• [EXTRACTED RECORDS]:
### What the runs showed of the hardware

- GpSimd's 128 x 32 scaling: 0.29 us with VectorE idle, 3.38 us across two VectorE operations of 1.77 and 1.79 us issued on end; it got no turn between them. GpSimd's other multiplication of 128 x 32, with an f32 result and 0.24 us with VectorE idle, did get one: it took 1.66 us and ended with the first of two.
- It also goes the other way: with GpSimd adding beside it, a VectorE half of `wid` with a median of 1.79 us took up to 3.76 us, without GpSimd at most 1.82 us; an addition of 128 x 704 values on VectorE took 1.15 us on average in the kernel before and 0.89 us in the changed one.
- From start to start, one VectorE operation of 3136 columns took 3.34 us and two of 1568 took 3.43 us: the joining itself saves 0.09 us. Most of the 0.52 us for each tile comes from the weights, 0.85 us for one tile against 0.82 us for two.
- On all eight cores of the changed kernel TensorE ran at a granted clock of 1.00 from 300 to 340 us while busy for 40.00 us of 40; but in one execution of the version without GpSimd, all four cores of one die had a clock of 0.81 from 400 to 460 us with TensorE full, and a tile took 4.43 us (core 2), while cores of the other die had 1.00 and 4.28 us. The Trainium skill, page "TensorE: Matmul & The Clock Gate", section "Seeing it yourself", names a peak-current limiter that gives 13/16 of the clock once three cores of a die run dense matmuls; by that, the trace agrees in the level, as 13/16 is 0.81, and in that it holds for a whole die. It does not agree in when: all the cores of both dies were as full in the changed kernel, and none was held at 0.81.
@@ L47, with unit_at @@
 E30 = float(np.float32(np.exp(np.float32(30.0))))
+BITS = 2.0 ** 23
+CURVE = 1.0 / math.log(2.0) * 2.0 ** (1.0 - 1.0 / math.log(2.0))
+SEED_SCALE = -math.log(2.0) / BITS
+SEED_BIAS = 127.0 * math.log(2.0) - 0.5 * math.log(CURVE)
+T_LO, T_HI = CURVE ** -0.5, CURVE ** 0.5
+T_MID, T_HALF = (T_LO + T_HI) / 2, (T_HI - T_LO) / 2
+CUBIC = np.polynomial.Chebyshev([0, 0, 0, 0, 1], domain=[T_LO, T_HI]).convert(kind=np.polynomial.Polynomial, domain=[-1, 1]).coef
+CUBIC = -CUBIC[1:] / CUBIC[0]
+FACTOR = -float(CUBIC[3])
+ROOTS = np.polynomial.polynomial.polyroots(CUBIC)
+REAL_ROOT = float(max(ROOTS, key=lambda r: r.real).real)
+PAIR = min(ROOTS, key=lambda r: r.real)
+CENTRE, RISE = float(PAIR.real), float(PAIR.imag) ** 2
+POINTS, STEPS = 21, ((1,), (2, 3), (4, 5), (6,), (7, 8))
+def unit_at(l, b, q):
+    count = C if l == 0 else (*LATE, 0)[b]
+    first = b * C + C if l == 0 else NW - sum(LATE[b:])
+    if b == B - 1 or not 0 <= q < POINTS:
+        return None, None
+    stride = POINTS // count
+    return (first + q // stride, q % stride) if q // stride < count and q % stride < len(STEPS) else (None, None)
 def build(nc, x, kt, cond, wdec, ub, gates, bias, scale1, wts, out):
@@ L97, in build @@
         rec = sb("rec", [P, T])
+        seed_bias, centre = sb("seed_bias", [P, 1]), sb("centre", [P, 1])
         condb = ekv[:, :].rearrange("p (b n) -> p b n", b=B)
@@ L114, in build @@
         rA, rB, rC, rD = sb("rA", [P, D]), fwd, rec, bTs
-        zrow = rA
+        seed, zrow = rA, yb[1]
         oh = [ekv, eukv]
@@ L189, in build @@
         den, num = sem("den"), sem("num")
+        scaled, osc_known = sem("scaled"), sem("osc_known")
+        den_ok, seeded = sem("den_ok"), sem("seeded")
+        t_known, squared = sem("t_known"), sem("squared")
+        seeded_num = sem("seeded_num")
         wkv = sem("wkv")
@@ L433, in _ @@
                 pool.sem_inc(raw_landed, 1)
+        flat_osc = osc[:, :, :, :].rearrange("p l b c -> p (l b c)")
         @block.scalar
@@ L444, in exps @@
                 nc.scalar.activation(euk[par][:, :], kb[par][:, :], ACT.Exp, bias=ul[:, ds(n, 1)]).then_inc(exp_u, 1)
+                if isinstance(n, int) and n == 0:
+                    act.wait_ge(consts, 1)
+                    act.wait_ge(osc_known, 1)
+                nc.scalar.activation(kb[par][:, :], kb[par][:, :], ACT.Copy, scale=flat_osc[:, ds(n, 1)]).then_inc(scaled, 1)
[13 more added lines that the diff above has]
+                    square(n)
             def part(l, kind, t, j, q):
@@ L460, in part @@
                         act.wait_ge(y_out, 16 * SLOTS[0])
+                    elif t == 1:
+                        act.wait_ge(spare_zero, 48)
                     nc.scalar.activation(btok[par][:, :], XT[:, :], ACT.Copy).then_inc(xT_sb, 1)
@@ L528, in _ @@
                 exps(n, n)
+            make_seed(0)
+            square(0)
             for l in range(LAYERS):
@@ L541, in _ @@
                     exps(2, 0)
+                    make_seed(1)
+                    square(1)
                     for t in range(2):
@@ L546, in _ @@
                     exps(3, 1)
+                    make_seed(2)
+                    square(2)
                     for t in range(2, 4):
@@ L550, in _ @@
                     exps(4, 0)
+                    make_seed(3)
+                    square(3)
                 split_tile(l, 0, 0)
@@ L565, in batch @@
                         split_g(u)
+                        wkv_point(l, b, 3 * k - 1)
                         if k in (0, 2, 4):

* * *

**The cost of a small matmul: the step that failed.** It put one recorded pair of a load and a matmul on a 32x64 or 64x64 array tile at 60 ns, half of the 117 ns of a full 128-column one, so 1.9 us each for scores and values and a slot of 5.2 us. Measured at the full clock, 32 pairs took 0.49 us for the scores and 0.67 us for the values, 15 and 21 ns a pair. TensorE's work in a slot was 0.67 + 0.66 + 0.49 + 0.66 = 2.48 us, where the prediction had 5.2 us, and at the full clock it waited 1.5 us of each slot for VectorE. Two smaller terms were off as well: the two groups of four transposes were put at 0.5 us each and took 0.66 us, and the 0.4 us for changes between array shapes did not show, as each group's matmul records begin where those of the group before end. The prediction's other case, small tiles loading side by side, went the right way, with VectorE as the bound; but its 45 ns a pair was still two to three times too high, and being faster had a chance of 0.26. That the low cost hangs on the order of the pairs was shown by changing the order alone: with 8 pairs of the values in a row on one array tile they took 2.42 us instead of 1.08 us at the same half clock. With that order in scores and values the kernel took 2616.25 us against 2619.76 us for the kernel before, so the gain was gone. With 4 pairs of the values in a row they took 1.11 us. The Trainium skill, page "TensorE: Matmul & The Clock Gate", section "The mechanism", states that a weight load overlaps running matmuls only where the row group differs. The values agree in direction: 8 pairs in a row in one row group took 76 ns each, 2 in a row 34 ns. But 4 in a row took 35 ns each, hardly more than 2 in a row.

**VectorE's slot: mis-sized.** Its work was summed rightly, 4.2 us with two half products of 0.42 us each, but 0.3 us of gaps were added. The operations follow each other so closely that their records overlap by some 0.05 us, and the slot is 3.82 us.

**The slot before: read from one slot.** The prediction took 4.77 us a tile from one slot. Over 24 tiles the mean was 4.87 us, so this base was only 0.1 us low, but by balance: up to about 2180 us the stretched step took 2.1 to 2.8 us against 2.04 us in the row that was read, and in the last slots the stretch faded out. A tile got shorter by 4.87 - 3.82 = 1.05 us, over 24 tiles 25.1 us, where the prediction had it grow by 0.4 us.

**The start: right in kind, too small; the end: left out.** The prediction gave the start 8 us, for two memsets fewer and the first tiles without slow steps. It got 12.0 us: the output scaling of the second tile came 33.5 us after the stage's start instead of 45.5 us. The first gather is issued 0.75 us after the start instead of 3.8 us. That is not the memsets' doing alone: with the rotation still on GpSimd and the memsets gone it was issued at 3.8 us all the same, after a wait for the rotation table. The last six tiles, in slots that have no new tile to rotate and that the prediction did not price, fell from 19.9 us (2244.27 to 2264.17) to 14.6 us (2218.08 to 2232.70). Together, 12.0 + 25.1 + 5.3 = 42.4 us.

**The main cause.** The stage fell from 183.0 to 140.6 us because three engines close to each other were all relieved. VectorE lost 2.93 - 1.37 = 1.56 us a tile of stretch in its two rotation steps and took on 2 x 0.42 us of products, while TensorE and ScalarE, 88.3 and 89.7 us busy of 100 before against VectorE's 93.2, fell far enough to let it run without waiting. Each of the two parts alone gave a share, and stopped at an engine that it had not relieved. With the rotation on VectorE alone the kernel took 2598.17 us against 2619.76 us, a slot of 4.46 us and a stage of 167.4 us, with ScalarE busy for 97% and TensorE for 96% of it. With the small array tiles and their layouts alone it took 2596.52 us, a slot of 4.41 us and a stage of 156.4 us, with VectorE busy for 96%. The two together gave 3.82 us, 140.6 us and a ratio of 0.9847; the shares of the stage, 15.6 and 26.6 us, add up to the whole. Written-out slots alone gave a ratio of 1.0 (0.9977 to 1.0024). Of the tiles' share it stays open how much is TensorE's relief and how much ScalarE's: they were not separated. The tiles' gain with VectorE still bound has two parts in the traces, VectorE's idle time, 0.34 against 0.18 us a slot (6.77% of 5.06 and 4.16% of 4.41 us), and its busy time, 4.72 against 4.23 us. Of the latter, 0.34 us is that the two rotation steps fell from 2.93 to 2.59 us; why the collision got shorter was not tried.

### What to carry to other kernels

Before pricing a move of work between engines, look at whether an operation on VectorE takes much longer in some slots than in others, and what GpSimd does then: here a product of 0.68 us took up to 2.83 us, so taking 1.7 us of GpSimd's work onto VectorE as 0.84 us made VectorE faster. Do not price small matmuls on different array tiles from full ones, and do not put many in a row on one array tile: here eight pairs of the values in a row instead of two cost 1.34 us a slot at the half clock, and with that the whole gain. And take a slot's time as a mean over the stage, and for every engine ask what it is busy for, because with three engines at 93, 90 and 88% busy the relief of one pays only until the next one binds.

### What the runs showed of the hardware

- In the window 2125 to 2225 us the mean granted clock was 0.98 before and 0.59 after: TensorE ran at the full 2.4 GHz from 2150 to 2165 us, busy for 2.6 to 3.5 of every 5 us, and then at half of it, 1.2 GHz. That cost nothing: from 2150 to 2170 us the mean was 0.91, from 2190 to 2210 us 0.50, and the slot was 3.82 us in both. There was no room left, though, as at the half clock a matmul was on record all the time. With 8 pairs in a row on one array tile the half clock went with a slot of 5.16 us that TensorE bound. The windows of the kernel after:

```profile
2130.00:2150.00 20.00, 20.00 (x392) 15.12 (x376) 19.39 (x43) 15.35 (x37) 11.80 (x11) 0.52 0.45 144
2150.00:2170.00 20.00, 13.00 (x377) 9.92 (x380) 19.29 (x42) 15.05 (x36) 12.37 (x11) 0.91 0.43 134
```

• [PROBLEM DETAILS]: Please return the lines above that run from the line containing "min(ROOTS, key=lambda r: r.real)" to the line containing "else (*LATE, 0)[b]", inclusive, exactly and with no other lines.

• [TASK OUTPUT]:
+PAIR = min(ROOTS, key=lambda r: r.real)
+CENTRE, RISE = float(PAIR.real), float(PAIR.imag) ** 2
+POINTS, STEPS = 21, ((1,), (2, 3), (4, 5), (6,), (7, 8))
+def unit_at(l, b, q):
+    count = C if l == 0 else (*LATE, 0)[b]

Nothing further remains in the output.